Foster youth receive peer tutoring, life skills courses, more scholarships, and post-graduation assistance, including supplies for dorm rooms or apartments as they transition to college.
And the district has been able to continue employing counselors to help graduating students meet the state’s college admission standards — support that would’ve otherwise ended.
Supporting students, engaging families
Nydia Hernández said her daughter didn’t receive much social-emotional or mental health support as a kindergartner or first grader at Winchell Elementary School. She struggled to get her daughter to engage in class.
“I would have to sit in class with her,” she said.
Now in second grade, her daughter started seeing the school therapist and a social worker, but it isn’t enough, Hernández said.
Thanks to the investments, a free mental health app has been available since August, not just for students but for the entire household. The app gives families 24/7 access to mental health services, including licensed counselors, free sessions, resources for behavioral health needs, emotional support, crisis intervention, and personalized care to supplement what school counselors provide.
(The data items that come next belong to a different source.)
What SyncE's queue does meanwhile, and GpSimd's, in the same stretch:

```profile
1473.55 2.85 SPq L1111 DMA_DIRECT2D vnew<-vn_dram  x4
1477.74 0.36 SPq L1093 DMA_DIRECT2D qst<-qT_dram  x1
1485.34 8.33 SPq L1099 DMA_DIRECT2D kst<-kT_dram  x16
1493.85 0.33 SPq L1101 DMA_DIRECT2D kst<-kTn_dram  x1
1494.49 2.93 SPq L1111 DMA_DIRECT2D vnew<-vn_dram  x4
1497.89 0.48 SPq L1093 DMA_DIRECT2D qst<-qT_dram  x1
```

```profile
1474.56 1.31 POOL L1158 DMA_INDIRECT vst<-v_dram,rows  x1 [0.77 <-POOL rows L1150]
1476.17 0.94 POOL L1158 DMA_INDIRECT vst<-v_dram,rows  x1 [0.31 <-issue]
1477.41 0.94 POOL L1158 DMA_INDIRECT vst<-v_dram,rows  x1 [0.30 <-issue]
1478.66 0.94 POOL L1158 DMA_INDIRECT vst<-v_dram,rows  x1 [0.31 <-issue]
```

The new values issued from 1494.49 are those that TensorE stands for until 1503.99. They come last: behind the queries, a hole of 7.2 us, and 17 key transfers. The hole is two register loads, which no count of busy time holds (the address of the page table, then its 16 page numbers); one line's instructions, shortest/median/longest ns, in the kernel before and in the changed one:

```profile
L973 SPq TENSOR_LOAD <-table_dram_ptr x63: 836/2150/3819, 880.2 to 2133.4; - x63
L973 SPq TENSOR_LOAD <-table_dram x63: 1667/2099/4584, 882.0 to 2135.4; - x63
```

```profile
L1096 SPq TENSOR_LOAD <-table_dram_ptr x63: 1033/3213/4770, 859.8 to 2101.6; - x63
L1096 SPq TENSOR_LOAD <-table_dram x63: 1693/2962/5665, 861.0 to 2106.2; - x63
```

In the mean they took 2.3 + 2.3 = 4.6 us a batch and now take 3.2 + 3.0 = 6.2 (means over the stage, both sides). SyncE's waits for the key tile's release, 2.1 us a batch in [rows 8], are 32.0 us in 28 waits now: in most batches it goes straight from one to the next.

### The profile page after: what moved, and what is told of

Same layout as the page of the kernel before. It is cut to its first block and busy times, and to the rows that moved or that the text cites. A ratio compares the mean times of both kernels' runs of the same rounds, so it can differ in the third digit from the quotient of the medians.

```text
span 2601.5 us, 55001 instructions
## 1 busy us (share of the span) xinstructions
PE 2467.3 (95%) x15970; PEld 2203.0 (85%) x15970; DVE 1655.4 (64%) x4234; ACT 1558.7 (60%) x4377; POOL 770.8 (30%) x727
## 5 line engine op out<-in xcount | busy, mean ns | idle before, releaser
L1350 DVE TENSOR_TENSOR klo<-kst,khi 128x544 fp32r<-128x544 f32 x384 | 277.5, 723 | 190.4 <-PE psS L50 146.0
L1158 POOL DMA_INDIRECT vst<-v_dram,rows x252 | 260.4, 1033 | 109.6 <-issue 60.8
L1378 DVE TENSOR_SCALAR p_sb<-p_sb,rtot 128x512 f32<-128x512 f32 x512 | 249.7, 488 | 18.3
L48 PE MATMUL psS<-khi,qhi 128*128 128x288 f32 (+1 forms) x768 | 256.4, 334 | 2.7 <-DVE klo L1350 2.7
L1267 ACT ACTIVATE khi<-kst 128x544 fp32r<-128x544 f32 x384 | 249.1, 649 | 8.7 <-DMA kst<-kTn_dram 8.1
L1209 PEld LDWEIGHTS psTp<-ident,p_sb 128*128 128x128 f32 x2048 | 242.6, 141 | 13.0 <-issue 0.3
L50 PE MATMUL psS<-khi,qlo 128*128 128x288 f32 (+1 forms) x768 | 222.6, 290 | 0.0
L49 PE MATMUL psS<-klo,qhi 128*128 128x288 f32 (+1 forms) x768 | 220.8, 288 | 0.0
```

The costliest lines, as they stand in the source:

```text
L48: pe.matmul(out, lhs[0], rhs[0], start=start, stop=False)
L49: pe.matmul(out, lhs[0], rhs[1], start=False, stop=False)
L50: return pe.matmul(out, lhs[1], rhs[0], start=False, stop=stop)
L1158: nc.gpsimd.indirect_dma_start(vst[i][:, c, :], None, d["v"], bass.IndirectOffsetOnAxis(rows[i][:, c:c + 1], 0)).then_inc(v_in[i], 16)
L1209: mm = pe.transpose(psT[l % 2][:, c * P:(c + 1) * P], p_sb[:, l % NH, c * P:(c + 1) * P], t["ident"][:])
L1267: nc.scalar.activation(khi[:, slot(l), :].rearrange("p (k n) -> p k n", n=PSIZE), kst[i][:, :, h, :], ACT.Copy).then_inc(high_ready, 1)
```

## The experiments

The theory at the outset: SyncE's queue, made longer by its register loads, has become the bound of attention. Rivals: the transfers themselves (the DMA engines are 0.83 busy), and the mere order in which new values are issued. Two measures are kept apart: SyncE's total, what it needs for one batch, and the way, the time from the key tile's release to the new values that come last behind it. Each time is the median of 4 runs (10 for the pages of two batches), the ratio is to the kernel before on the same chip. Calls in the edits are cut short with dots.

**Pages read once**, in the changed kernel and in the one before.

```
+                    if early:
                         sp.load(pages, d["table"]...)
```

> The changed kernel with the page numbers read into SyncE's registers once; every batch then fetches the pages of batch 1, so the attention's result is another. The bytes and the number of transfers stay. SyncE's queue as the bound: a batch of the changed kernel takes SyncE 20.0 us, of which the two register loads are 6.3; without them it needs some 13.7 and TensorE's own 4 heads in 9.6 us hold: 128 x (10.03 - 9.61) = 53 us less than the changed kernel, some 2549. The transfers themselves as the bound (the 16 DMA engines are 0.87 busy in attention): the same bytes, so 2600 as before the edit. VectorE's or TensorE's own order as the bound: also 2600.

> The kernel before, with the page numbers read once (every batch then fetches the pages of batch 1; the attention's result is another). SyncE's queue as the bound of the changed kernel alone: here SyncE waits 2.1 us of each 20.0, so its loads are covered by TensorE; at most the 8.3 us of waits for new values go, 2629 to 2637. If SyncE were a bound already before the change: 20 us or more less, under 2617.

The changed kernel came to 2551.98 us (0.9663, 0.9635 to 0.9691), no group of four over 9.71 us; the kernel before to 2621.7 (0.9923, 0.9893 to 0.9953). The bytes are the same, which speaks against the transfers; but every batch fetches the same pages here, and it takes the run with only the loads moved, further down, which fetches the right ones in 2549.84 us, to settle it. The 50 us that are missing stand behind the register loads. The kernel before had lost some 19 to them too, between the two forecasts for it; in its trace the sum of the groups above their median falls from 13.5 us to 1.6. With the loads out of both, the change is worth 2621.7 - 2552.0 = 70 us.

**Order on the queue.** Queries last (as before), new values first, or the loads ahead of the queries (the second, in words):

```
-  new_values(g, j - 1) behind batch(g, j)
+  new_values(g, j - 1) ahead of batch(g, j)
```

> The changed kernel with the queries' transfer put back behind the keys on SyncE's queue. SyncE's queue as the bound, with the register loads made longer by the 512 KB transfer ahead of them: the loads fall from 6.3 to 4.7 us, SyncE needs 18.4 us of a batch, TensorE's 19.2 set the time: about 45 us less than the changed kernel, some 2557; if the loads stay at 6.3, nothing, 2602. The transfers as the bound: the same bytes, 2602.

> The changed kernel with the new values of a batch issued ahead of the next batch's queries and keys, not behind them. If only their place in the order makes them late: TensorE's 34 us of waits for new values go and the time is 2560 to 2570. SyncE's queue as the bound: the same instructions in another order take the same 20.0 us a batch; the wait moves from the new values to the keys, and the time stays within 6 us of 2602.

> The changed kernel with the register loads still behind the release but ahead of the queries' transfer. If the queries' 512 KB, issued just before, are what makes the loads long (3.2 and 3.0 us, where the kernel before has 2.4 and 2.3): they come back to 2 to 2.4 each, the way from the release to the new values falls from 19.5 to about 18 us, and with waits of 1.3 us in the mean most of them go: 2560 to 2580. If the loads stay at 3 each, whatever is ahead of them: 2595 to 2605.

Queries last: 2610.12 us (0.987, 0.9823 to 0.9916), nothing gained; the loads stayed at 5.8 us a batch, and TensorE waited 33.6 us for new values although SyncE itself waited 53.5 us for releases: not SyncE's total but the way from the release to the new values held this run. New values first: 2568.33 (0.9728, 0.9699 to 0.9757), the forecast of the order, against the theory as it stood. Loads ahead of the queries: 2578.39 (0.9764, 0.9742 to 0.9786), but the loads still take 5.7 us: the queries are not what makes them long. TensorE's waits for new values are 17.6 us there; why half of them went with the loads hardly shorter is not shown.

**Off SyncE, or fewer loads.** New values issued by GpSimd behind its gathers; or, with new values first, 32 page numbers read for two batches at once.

Based on initial app data as of September, 243 people had accessed the resources.
The district and teachers union are still negotiating how to spend the remaining $5 million, including programs to keep disruptive students in school rather than suspending them. How to do that could benefit from continued input from parents and students, some say.
Yolie Flores, the president of Families in Schools, a Los Angeles-based organization that works to better engage families in education across the state, said it’s important to continue involving parents, even during program implementation.
“The impact will be greater,” Flores said, “if families are at the table developing the solutions.”